The Path to Compliant Machine Learning

March 31, 2023

Food for Thought for Enterprise Data Privacy Officers

In today's world, with over 150 countries having their own data protection laws, global data governance has become a significant challenge for enterprises. Moreover, the stakes are getting higher, with recent GDPR fines demonstrating that regulators' patience for non-compliance is dwindling.

In this article, we explore a recommended path towards responsible, compliant machine learning on regulated data, which involves applying data minimization principles and relevant privacy-enhancing technologies (PETs) to your ML systems.

Cumulative GDPR fines (July 2018 - Dec 2022)

Data Minimization and Federated Learning

Data minimization is a fundamental privacy principle found in privacy laws worldwide, including GDPR. It means that only relevant, adequate, and necessary personal data should be collected and kept for as little time as possible. Federated learning, an approach for training machine learning models in distributed settings, aligns well with GDPR's principles of data minimization. By avoiding unnecessary data duplication, federated learning enables the principle of data being limited to what is necessary and can help ensure that the data is used solely for its intended purpose.

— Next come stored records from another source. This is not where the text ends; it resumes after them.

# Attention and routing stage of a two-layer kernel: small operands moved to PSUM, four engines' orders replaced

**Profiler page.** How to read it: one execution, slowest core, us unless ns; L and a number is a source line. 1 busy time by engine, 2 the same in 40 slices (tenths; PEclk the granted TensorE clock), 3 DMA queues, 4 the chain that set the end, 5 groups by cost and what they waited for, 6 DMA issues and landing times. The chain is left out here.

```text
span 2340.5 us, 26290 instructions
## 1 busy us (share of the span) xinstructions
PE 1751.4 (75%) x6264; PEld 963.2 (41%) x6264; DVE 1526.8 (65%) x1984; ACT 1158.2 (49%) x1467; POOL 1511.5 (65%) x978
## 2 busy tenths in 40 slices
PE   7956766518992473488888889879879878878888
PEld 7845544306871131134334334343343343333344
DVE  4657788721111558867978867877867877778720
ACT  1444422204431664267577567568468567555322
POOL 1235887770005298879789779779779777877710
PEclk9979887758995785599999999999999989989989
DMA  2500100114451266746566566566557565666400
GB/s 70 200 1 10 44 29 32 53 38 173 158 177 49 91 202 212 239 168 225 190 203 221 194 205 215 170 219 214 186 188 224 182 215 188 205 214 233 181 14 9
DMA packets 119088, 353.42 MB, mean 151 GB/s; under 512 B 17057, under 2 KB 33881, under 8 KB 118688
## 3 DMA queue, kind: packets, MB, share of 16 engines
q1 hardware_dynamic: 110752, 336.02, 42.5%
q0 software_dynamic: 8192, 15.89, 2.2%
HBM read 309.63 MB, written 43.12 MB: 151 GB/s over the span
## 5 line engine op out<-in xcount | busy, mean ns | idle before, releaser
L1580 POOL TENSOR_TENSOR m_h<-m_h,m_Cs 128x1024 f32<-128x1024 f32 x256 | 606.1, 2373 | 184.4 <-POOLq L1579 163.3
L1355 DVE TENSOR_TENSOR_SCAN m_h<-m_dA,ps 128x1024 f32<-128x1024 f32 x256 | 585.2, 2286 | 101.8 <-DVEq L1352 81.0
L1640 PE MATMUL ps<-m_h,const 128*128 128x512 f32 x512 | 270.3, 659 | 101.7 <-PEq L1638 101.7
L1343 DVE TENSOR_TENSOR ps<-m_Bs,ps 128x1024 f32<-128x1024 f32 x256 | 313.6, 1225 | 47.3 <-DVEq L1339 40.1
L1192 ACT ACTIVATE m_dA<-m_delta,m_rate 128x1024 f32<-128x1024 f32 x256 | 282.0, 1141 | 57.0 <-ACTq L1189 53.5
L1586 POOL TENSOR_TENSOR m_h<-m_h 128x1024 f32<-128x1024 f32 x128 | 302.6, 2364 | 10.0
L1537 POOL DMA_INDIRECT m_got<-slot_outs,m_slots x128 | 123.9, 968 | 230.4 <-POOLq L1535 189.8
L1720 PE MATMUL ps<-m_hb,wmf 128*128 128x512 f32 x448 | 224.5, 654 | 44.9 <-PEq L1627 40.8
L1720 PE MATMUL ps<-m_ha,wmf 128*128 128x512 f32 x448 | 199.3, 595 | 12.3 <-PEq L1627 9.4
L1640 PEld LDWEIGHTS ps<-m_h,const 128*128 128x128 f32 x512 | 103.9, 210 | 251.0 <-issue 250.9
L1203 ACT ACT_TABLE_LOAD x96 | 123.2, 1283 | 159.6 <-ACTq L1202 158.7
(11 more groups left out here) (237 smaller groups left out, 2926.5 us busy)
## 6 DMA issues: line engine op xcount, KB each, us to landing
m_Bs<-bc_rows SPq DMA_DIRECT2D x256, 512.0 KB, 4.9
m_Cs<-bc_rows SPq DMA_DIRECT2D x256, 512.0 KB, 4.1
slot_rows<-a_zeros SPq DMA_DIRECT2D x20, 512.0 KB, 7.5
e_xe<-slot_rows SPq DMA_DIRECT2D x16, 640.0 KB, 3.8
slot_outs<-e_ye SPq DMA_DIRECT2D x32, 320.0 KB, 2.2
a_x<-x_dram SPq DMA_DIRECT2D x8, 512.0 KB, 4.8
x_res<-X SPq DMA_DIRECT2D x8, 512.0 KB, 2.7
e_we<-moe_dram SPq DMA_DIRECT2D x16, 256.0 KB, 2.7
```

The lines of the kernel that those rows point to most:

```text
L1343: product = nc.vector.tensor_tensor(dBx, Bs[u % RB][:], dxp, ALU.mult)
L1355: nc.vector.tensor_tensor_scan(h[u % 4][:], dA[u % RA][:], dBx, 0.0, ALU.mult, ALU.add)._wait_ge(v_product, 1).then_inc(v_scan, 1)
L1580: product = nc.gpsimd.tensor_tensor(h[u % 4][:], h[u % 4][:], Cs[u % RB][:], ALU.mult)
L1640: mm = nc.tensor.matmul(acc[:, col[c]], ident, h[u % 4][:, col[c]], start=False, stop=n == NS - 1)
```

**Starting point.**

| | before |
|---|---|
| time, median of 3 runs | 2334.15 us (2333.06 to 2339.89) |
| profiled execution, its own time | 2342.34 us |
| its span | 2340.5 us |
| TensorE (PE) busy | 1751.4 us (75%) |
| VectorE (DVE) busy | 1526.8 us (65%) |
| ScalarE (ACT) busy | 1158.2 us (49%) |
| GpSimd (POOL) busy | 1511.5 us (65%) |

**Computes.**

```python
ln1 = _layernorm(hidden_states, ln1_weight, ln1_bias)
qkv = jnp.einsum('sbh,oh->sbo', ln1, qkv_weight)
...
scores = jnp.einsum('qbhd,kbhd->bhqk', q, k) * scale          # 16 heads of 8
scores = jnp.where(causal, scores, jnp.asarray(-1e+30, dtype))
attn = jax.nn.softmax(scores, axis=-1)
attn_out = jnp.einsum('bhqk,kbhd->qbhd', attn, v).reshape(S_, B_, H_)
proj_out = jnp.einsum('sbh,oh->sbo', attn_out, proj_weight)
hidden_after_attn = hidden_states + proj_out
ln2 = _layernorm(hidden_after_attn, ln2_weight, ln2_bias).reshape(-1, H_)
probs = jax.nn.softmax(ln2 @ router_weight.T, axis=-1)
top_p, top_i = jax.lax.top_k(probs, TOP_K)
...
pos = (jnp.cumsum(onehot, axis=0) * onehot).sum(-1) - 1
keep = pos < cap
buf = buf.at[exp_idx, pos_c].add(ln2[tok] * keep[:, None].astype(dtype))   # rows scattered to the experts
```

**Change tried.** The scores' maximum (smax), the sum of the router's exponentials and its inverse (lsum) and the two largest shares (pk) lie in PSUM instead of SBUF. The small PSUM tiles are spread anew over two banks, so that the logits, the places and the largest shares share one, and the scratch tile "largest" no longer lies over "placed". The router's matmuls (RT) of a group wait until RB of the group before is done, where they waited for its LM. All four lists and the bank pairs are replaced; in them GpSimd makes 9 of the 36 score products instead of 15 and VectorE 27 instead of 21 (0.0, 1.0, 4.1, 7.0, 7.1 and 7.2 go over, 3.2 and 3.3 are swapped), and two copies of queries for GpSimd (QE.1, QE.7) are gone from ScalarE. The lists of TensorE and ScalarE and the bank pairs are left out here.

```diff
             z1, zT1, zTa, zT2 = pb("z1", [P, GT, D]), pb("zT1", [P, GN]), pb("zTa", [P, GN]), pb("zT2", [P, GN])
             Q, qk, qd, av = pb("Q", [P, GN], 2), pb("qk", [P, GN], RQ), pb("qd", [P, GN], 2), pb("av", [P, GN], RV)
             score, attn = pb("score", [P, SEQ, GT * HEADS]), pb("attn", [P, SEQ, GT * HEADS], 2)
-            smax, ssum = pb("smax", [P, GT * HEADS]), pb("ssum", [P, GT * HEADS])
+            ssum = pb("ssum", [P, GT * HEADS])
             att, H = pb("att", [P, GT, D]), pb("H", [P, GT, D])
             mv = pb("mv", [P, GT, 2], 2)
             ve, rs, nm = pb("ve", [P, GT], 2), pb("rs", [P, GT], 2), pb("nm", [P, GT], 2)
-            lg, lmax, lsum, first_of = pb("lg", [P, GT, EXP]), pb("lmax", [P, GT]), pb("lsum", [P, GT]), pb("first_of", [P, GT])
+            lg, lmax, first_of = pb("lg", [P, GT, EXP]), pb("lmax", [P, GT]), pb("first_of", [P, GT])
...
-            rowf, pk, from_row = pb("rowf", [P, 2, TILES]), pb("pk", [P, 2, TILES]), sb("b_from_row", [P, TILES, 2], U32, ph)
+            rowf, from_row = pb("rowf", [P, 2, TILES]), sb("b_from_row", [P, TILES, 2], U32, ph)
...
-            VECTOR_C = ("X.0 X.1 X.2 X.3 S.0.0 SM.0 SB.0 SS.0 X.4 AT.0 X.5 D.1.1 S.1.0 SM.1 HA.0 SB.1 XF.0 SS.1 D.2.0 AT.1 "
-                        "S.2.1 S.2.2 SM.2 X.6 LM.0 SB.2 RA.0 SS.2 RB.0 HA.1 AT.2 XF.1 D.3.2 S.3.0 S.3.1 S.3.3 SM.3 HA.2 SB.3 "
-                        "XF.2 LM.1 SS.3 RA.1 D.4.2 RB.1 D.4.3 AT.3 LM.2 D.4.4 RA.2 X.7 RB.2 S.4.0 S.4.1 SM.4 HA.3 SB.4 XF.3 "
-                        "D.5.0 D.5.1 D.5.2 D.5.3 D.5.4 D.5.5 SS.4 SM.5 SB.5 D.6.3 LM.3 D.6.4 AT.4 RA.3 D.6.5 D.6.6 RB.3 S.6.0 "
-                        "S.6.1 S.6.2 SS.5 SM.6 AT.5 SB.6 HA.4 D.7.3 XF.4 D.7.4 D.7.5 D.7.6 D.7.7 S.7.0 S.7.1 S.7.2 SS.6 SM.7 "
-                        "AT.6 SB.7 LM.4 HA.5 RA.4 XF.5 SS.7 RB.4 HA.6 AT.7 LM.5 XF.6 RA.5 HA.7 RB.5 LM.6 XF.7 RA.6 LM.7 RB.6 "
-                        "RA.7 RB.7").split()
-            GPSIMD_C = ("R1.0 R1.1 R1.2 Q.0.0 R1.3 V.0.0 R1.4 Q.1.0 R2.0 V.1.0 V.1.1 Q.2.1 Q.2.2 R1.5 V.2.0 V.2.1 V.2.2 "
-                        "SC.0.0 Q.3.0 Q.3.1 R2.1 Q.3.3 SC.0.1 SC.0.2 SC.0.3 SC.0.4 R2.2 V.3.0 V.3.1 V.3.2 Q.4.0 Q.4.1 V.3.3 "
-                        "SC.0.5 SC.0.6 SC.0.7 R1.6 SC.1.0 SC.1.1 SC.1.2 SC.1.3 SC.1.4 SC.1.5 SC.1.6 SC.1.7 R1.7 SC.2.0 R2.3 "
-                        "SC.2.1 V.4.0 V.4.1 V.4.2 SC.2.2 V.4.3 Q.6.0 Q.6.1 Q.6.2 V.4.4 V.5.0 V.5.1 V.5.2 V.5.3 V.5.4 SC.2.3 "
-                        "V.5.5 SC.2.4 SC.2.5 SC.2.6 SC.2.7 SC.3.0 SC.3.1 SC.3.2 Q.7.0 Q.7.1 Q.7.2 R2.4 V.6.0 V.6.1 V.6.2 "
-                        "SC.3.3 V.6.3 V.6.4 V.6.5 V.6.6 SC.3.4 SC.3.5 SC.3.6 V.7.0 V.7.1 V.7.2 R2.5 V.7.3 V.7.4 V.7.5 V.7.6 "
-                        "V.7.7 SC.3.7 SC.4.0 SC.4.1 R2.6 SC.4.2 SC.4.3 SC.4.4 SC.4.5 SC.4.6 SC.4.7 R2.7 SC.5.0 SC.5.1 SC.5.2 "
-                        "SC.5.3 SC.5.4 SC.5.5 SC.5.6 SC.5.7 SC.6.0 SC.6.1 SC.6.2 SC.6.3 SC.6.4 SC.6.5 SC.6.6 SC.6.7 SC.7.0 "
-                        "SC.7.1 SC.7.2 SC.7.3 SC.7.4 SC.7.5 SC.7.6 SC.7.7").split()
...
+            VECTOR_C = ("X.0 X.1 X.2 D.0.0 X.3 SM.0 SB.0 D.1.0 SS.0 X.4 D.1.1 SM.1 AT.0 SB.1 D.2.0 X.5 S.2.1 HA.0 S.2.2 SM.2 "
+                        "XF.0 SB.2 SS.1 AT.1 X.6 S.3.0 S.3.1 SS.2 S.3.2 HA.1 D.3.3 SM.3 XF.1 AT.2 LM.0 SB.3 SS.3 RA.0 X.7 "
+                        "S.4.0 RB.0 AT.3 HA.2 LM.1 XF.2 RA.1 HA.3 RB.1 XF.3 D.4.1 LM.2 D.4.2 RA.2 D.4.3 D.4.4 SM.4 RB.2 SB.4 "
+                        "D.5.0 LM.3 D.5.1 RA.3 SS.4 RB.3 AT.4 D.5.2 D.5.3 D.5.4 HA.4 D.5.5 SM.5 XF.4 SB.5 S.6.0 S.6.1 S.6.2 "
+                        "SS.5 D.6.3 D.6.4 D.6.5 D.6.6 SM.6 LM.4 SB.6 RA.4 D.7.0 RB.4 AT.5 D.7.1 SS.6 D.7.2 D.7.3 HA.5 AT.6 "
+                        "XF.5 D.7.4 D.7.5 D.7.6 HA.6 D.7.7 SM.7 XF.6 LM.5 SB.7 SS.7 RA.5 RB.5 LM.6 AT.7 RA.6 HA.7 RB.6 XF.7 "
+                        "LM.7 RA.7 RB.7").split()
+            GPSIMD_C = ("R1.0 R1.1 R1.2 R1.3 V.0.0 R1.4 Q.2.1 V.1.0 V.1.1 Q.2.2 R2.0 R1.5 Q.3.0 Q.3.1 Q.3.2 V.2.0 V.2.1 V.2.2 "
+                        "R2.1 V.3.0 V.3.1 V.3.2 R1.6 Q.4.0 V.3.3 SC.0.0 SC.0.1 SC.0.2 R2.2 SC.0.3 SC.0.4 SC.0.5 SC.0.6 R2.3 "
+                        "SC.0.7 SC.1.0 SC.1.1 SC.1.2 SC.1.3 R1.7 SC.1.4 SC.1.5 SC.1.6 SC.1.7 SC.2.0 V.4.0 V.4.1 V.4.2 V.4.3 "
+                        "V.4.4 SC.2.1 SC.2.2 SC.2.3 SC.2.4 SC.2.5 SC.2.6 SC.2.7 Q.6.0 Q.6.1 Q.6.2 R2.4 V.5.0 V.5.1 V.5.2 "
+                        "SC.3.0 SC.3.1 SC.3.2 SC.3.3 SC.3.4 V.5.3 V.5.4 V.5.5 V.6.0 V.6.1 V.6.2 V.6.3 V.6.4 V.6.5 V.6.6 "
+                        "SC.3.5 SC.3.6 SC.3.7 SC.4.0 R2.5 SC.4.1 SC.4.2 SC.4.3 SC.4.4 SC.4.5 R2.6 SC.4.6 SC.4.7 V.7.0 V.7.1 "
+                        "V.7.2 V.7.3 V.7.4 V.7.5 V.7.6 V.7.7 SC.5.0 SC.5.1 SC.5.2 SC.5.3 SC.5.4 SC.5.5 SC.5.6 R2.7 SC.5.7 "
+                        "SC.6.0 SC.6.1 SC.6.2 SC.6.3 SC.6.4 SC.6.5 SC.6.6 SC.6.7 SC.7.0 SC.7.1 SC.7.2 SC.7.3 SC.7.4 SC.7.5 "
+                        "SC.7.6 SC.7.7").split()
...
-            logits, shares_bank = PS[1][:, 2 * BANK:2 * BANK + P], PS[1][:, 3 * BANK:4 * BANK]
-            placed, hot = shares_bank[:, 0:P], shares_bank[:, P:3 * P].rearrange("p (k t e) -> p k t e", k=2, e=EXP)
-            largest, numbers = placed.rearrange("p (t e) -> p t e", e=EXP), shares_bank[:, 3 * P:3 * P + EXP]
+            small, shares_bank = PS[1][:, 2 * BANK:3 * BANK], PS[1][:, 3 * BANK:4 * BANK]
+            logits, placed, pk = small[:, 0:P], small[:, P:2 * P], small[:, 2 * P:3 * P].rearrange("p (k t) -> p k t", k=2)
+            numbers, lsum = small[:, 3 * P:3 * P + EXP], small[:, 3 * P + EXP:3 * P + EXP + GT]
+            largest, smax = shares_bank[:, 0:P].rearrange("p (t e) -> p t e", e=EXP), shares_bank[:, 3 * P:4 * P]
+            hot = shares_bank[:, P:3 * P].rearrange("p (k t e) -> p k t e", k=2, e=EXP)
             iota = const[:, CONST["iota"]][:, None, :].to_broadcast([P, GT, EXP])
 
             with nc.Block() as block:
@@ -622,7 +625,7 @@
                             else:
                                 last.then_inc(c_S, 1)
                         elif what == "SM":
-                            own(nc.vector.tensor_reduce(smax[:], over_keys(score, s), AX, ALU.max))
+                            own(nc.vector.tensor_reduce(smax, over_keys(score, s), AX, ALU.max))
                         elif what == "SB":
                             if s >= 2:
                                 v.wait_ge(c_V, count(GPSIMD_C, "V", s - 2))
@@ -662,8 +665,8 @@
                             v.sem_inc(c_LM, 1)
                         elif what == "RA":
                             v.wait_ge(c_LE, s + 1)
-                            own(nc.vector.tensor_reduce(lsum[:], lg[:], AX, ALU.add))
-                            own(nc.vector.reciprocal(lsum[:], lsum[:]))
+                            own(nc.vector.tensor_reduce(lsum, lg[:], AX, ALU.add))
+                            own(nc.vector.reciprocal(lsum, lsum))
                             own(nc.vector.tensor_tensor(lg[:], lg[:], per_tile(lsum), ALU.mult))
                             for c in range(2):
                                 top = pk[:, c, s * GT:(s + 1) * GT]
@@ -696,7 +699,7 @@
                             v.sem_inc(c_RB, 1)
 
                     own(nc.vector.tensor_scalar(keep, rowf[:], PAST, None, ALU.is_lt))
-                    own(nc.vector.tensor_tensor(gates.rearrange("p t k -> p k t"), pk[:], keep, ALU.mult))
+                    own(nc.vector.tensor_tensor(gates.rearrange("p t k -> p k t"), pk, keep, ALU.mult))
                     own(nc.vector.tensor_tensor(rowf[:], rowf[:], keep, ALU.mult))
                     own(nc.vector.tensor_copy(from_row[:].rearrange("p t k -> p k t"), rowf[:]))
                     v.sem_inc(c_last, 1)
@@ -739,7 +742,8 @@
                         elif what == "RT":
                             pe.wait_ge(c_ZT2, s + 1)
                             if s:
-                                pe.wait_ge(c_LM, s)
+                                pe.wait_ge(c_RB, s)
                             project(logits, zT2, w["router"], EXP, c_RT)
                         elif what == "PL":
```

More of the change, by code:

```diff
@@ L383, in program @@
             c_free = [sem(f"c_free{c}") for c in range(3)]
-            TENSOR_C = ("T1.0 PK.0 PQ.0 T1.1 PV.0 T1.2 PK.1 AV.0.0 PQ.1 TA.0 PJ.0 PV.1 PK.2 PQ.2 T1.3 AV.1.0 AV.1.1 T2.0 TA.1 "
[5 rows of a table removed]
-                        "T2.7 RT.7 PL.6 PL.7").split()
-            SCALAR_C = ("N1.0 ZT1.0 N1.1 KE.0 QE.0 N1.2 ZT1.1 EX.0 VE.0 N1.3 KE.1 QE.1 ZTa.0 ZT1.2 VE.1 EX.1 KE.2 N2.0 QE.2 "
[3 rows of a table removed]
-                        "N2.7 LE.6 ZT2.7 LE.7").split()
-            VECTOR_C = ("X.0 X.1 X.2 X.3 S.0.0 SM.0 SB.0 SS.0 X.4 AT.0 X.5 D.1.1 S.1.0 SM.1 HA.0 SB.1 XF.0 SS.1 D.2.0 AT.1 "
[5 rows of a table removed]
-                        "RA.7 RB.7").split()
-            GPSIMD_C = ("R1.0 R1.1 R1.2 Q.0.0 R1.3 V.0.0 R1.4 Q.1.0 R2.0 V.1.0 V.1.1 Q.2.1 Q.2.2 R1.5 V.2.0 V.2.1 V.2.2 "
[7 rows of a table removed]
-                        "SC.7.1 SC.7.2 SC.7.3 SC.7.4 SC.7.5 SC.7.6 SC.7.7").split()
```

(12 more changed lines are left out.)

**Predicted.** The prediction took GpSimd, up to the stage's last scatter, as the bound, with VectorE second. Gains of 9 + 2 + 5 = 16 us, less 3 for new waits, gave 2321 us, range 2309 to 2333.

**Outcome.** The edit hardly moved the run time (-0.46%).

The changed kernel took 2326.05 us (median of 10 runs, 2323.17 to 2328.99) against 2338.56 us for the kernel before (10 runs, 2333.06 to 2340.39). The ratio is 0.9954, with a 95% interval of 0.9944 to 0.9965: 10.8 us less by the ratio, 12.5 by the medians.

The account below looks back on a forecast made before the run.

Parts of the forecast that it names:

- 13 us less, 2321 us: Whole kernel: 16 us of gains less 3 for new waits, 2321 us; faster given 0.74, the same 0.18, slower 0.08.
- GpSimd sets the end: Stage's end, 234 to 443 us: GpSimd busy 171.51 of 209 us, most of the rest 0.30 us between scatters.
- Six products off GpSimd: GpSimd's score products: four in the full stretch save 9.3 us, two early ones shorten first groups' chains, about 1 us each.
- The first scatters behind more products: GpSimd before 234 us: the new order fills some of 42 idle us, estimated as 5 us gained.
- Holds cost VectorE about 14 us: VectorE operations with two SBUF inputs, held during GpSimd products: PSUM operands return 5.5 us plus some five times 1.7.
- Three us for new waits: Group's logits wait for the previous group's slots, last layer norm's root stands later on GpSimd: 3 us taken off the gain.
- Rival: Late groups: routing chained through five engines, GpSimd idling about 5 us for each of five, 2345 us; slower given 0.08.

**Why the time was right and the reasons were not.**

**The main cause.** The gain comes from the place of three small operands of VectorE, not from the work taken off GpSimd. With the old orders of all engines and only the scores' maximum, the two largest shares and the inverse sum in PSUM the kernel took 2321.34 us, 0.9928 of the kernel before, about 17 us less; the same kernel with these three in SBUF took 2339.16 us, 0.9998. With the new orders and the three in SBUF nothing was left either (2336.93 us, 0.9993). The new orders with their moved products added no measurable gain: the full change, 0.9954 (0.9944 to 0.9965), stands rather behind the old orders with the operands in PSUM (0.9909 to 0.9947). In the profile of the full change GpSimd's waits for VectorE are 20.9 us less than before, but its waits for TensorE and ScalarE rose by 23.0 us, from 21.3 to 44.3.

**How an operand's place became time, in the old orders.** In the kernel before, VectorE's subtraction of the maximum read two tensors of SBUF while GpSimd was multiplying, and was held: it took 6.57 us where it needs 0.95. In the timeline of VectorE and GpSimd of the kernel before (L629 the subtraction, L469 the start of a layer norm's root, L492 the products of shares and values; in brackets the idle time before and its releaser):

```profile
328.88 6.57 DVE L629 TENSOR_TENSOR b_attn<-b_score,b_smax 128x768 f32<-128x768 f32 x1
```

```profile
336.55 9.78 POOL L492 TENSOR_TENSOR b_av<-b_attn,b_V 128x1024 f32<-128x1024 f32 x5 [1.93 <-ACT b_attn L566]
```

Google is an early adopter of data minimization principles and federated learning, using it to train their ML model for next-word prediction in virtual keyboards for smartphones. In this example, Google adheres to data minimization principles by

  1. collecting only a minimal amount of personal data,
  2. training the ML model locally on the user's device using federated machine learning, and
  3. immediately deleting the data after model training.

By applying privacy-enhancing technologies to this service, which requires ML trained on personal data, Google can provide a high-value service to Android users while respecting their data privacy.

The recommended path towards responsible, compliant machine learning on regulated data involves applying data minimization principles and relevant PETs, such as federated learning. Enterprises embracing this approach can enable valuable tools and services based on data insights and machine learning on privacy-regulated data while respecting data privacy laws.